Филби: Удивительно, как много объявилось после моего прибытия в Москву в 1963 году людей, которые уверяют, что всегда подозревали меня. Некоторые рассказывают просто изумительные истории. Говорят, Мензис подозревал меня до того, как я отправился в Соединенные Штаты. Однако могу вас заверить, что если бы возникло хоть малейшее подозрение в моей политической благонадежности, то я бы никогда не получил назначения в Вашингтон.

Гувер подозревал меня не больше, чем любого англичанина. Да, ФБР установило подслушивающую аппаратуру в моем доме. Мой предшественник Питер Двайер предупредил меня, что ФБР будет прослушивать мои телефонные разговоры первые три месяца точно так же, как оно прослушивало его телефон. Но ФБР ничего не узнало. Все рухнуло из-за бегства Берджесса вместе с Маклином в Москву.

Три года ФБР пыталось найти ключ к шифру, использовавшемуся русскими в радиопередачах, которые велись из советского консульства в Нью-Йорке на Москву в 1944- 1945 годах. Весной 1949 года работа дала первые результаты: была получена информация о том, что в начале лета 1945 года в английском посольстве укрывался русский агент по кличке Гомер, занимавший достаточно высокое положение, чтобы иметь доступ к телеграфным посланиям, которыми обменивались Черчилль и Трумэн. Гомер передавал содержание этих посланий в Москву.

Работая в паре, ФБР и МИ-5 постепенно сужали круг подозреваемых, Филби как офицер связи о ФБР был осведомлен о начавшемся расследовании и понимал, что Маклин, он же Гомер, будет вскоре разоблачен. Он сообщил об этом в КГБ, и срочно был подготовлен план бегства Маклина.

Филби: Для КГБ это обернулось большими неприятностями. Мы могли сделать одно — разработать план, как выйти сухими из воды, если все рухнет. От заранее разработанного плана вывоза Маклина из Лондона пришлось отказаться, так как МИ-5 установила за ним наблюдение. В соответствии с новым планом Берджесс должен был согласовать все в Лондоне и побудить Маклина к уходу.

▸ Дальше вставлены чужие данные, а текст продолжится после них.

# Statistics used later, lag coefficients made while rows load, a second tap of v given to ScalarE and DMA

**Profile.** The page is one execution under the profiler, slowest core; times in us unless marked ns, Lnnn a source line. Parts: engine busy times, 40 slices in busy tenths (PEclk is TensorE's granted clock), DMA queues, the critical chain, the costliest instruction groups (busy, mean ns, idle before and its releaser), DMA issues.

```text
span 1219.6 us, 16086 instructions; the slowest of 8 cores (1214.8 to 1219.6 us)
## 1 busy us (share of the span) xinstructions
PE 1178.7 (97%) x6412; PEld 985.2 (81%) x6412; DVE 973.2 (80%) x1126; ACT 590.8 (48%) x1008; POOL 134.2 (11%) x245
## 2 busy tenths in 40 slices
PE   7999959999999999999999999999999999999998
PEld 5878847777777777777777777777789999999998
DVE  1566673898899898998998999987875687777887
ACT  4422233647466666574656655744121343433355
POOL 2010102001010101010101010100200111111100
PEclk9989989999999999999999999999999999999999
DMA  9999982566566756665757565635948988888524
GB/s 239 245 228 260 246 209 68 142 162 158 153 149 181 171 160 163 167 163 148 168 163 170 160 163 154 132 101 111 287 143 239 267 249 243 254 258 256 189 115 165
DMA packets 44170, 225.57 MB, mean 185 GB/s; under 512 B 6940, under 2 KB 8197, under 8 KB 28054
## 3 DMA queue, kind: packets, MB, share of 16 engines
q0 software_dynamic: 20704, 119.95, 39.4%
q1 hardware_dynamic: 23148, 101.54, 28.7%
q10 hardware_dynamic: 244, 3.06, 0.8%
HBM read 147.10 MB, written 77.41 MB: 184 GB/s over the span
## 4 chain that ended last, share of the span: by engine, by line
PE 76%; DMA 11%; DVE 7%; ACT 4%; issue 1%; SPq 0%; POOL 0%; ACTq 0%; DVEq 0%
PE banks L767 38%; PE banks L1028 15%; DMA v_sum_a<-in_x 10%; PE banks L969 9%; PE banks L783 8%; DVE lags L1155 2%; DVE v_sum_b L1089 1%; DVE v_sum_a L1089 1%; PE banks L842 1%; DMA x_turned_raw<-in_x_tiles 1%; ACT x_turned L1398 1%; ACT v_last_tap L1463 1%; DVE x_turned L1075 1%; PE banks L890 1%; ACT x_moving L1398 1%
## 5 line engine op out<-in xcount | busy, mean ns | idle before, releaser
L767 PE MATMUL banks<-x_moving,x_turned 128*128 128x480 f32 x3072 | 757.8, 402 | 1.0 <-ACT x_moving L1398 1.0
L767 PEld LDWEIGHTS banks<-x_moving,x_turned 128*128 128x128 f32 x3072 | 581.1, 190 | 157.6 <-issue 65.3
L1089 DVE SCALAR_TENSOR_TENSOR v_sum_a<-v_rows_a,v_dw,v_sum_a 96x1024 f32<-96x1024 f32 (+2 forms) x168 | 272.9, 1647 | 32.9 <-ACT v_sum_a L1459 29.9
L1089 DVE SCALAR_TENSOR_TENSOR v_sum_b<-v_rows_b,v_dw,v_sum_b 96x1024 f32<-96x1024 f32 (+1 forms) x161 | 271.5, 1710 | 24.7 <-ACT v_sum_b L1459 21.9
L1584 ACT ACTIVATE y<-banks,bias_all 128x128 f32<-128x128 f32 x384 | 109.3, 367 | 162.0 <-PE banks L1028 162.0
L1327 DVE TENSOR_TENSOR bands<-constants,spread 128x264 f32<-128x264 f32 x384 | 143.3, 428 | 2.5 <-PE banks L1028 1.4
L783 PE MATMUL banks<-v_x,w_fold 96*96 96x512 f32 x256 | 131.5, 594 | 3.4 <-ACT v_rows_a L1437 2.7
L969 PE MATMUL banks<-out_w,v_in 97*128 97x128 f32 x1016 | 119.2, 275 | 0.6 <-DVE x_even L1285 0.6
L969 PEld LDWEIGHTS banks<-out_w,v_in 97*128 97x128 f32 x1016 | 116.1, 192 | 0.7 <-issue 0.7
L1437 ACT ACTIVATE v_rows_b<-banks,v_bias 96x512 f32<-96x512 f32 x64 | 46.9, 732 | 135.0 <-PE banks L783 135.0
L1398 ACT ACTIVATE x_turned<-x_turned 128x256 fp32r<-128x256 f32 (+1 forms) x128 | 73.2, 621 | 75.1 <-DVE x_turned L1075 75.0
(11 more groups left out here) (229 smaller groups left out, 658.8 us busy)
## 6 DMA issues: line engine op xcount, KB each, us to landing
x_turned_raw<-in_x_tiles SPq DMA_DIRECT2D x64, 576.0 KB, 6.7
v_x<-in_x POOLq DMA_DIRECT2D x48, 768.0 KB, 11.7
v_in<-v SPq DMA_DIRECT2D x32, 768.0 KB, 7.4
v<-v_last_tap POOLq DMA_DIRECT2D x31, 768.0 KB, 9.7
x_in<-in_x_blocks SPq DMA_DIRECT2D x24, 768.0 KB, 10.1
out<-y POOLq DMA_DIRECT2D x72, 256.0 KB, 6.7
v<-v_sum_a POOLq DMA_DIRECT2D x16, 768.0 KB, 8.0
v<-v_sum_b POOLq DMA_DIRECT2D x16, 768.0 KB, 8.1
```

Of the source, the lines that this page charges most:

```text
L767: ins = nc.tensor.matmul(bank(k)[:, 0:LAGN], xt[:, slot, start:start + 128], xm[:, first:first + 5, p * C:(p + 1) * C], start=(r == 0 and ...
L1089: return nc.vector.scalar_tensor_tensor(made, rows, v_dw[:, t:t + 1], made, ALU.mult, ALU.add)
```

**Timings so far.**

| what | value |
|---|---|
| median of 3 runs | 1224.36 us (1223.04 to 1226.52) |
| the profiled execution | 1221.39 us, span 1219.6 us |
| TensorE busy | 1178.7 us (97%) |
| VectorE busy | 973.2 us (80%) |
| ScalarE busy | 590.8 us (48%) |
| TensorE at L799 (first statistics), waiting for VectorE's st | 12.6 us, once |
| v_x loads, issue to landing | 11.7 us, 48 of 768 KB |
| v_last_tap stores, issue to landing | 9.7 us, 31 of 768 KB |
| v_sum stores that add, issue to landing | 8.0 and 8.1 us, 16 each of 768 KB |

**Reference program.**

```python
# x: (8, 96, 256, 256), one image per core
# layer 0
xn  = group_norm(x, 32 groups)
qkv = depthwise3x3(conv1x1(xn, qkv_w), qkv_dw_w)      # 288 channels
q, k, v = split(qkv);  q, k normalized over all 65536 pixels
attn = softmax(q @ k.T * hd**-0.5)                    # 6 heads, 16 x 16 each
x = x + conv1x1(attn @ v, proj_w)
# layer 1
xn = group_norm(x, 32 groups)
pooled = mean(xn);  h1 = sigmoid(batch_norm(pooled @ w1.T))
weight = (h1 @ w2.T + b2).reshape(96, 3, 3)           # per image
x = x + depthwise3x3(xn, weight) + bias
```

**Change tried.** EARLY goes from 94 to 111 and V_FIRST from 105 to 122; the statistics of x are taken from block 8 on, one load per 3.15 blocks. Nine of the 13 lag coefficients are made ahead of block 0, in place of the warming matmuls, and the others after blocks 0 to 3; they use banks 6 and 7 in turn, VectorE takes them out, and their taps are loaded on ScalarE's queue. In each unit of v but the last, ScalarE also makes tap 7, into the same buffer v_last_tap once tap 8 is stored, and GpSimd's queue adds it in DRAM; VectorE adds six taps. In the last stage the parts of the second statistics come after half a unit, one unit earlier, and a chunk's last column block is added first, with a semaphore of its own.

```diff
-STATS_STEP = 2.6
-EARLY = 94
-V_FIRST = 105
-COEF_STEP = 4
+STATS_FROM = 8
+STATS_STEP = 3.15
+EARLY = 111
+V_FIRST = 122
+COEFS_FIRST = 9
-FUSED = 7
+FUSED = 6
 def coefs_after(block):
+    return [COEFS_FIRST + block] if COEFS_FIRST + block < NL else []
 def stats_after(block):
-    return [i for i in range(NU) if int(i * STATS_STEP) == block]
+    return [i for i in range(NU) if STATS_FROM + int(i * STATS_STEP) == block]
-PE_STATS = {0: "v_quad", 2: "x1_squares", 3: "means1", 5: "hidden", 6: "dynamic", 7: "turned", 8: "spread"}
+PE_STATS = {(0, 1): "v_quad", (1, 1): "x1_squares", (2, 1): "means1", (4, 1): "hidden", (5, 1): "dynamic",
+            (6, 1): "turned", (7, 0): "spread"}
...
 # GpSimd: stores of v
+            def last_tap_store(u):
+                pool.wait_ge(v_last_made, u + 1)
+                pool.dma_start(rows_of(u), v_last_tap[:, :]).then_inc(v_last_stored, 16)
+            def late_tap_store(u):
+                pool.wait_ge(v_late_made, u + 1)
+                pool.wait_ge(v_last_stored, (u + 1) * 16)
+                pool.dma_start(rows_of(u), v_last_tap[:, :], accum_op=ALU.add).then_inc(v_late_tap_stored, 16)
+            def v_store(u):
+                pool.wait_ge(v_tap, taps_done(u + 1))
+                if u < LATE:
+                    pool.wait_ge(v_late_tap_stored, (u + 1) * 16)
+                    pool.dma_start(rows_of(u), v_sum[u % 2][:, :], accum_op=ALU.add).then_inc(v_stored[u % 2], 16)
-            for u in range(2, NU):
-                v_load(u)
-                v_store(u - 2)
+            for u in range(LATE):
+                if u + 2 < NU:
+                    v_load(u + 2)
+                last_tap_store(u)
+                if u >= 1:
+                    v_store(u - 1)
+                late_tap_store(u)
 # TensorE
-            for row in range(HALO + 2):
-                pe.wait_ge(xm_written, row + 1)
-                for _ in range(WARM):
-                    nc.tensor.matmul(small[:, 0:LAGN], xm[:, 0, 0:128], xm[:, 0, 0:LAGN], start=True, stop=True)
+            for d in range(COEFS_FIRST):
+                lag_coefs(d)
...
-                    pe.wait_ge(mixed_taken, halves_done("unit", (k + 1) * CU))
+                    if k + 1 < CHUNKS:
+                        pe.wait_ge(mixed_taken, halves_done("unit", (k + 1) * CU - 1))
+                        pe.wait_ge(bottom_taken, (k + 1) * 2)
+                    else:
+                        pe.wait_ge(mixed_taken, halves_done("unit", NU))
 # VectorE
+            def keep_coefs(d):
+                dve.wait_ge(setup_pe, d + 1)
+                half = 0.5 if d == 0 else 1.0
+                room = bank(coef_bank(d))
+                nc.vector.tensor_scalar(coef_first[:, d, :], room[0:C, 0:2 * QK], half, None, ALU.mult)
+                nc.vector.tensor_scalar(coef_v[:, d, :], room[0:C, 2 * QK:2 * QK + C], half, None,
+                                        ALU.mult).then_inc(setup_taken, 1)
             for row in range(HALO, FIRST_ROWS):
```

В четверг, 24 мая 1951 года, на встрече сотрудников СИС, МИ-5 и Форин оффис было решено обратиться к министру иностранных дел Герберту Моррисону за разрешением допросить Маклина в следующий понедельник. Моррисон подписал разрешение в пятницу. А поздно ночью Берджесс и Маклин пересекли пролив и начали свое долгое путешествие в Москву. Выбор времени бегства позволял властям полагать, что третий человек предупредил их о предстоящем допросе. Подозрения пали прежде всего на Филби, но Питер Райт и другие, считают, что это был Роджер Холлис.

Найтли: Итак, кто же их предупредил?

Филби: Не было никакого предупреждения, если не считать того, что я послал Берджессу записку, что охота на Гомера активизируется. Убегая, он в спешке оставил письмо в своей квартире, и Бланту пришлось здорово покрутиться, чтобы добыть его раньше, чем оно попадет в чужие руки.

Найтли: Но они бежали в тот самый день, когда Моррисон подписал разрешение на проведение допроса.

Филби: Простое совпадение. Берджесс работал над планом в течение некоторого времени, и дата бегства была определена задолго до того, как Моррисон подписал разрешение. Незапланированным явилось лишь бегство самого Берджесса. Блант и я решили стоять до конца.

Найтли: Почему Берджесс бежал?

Филби: Он дошел до предела, был близок к нервному срыву, ближе, чем кто-либо предполагал. Его карьера в Англии закончилась, что делало его малополезным для КГБ. Мы все так беспокоились о Маклине, что не обращали внимания на Берджесса. А он был в состоянии сильного стресса.

Перед отъездом из Вашингтона Берджесс случайно встретился со своим американским знакомым Майклом Стрейтом, который знал о том, что он работает на русских, и угрожал выдать его сотрудникам безопасности.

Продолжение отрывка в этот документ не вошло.